- REQUIRED WORK -
Select every line below containing the word "TensorE".

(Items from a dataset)
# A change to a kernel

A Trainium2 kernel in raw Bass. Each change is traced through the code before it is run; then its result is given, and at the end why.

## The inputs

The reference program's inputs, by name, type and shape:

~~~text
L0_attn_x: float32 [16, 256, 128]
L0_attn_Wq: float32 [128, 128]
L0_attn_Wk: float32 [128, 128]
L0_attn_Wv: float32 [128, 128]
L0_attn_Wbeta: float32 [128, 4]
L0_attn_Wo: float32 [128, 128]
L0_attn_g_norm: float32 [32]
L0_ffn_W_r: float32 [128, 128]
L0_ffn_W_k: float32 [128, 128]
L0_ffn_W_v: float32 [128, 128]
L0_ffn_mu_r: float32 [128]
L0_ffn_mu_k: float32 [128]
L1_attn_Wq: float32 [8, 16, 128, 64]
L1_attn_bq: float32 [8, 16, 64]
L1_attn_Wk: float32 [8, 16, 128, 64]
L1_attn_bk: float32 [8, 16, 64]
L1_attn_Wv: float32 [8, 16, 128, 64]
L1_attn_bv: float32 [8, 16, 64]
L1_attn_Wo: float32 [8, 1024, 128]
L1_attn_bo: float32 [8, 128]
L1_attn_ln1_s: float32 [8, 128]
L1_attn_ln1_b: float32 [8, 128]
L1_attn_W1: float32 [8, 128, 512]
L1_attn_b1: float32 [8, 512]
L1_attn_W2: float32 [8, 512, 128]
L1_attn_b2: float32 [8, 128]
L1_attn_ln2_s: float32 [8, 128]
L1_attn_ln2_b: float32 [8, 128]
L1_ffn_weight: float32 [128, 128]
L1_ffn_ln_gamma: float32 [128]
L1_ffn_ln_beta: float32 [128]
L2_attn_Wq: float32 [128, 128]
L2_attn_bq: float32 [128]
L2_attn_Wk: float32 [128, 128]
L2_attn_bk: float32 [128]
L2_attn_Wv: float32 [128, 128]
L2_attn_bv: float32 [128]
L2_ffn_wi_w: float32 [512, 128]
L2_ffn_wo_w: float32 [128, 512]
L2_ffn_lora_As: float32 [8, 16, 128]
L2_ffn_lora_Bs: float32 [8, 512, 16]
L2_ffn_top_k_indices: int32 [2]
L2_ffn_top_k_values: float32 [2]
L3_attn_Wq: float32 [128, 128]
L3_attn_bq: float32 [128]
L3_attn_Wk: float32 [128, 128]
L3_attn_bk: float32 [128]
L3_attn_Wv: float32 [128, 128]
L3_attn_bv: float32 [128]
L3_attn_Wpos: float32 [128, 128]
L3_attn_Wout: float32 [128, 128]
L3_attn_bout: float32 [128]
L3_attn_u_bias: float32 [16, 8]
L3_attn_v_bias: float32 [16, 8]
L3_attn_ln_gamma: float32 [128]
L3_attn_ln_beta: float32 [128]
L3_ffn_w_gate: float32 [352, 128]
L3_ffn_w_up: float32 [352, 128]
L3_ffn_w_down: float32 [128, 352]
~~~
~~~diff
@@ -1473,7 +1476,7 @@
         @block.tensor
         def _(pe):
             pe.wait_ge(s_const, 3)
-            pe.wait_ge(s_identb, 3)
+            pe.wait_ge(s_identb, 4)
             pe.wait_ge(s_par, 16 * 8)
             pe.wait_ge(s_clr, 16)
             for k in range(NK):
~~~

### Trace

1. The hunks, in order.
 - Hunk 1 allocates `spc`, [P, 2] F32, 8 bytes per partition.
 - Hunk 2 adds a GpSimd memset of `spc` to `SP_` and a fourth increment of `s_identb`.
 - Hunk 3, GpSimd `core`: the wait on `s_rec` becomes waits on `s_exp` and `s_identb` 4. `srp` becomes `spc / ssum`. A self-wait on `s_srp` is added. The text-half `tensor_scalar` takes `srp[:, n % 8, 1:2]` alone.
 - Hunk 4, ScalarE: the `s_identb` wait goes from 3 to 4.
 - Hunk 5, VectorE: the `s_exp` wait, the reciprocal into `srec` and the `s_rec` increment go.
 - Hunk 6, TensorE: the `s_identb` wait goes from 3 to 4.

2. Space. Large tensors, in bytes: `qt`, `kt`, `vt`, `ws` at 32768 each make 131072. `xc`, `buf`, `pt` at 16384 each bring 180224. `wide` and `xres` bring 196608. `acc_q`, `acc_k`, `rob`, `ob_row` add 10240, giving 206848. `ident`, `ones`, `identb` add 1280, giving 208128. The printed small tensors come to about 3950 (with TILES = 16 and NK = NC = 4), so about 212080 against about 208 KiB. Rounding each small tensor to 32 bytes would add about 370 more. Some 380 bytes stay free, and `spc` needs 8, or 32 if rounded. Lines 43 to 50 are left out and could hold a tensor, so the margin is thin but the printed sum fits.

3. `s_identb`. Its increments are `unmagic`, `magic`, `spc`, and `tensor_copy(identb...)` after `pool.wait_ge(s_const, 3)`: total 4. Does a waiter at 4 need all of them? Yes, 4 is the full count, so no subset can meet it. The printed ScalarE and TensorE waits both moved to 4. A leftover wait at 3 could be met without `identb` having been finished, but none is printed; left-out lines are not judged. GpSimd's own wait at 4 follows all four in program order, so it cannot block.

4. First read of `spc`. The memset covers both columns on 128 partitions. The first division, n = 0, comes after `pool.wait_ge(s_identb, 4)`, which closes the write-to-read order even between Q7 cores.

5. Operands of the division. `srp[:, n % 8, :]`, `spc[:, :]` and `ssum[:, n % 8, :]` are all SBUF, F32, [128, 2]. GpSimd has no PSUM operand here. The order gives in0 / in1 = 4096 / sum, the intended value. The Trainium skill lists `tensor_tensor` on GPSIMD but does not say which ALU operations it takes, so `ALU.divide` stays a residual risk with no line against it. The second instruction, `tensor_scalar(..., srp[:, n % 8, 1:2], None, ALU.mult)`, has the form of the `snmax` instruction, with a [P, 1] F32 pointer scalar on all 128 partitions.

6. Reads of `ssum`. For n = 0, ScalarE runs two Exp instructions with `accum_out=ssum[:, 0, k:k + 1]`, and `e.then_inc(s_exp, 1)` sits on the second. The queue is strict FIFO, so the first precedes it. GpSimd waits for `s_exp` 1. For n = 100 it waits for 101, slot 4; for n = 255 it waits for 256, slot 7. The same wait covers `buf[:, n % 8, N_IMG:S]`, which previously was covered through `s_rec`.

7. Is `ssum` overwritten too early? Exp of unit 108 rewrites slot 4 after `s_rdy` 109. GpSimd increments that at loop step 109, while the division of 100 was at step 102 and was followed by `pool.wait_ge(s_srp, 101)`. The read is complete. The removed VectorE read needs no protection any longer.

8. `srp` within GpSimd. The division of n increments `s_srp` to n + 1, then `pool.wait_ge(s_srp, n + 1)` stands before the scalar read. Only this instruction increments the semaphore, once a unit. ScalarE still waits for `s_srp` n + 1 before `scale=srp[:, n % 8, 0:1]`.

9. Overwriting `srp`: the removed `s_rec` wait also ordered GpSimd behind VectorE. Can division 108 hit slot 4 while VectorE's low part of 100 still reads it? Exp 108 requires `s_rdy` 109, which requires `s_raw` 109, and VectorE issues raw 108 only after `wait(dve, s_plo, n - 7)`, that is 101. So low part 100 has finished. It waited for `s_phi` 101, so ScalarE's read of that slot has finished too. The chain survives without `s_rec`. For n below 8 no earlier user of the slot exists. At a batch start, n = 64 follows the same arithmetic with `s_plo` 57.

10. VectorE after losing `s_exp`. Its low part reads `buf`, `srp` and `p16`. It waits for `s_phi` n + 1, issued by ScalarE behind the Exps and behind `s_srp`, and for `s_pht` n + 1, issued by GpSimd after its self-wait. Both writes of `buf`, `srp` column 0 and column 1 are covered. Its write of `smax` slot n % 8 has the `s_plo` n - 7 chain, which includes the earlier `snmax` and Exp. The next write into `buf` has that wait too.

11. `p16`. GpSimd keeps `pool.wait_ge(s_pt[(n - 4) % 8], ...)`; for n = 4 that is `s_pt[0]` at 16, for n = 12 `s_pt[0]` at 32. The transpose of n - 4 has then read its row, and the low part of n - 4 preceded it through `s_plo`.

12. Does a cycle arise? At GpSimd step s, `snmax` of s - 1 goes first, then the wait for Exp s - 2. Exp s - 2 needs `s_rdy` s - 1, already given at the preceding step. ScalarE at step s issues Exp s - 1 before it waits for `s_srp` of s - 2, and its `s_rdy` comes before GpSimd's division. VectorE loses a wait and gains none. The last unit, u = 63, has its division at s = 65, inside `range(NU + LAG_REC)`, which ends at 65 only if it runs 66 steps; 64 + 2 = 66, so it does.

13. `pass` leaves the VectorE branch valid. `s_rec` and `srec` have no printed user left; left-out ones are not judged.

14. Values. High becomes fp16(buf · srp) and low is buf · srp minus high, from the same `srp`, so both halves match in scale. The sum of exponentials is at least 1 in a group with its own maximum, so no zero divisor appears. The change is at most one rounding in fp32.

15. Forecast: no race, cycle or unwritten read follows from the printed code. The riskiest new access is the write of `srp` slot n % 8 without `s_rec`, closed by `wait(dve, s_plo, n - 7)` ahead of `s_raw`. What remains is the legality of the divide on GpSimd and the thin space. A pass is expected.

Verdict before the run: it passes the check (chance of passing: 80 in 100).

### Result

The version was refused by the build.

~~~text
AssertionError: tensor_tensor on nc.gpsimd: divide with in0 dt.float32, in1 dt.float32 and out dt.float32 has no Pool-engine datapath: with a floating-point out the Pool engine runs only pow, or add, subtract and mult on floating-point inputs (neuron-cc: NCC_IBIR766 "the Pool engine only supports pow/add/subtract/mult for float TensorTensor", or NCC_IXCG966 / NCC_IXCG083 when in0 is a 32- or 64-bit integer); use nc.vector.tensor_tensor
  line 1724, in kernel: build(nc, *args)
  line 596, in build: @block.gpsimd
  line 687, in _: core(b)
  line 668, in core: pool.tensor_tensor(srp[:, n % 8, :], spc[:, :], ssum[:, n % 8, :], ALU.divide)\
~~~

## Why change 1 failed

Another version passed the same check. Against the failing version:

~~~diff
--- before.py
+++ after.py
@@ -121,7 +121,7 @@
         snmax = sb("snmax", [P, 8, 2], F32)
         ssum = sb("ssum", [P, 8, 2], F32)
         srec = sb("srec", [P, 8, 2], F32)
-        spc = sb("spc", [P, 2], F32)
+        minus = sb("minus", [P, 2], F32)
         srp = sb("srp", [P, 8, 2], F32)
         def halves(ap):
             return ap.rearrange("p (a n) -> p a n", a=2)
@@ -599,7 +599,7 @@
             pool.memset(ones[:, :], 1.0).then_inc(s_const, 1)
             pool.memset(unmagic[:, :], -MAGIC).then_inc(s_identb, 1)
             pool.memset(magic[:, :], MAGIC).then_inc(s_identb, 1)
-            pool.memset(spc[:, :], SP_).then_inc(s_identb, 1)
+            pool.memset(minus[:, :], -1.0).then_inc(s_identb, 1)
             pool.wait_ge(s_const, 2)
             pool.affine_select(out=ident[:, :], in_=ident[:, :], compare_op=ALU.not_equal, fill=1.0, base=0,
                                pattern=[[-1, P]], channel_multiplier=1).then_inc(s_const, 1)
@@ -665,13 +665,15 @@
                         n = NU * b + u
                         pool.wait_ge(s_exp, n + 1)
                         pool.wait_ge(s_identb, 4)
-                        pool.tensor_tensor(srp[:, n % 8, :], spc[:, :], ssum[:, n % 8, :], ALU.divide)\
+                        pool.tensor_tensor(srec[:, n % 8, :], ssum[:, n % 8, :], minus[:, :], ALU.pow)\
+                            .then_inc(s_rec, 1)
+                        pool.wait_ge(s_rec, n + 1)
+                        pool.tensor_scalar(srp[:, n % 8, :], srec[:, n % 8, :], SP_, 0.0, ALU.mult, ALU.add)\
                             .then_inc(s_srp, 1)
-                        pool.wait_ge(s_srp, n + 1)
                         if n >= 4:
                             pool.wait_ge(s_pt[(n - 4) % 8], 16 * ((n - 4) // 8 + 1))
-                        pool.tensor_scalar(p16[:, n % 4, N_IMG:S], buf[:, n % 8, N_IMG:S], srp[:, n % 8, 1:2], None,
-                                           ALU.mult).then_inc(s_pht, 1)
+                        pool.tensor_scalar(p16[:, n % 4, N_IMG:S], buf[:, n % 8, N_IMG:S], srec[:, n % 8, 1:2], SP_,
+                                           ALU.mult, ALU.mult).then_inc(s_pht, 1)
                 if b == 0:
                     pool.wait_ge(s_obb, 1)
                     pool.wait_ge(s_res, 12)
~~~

- EXPECTED ANSWER -
 - Hunk 6, TensorE: the `s_identb` wait goes from 3 to 4.
3. `s_identb`. Its increments are `unmagic`, `magic`, `spc`, and `tensor_copy(identb...)` after `pool.wait_ge(s_const, 3)`: total 4. Does a waiter at 4 need all of them? Yes, 4 is the full count, so no subset can meet it. The printed ScalarE and TensorE waits both moved to 4. A leftover wait at 3 could be met without `identb` having been finished, but none is printed; left-out lines are not judged. GpSimd's own wait at 4 follows all four in program order, so it cannot block.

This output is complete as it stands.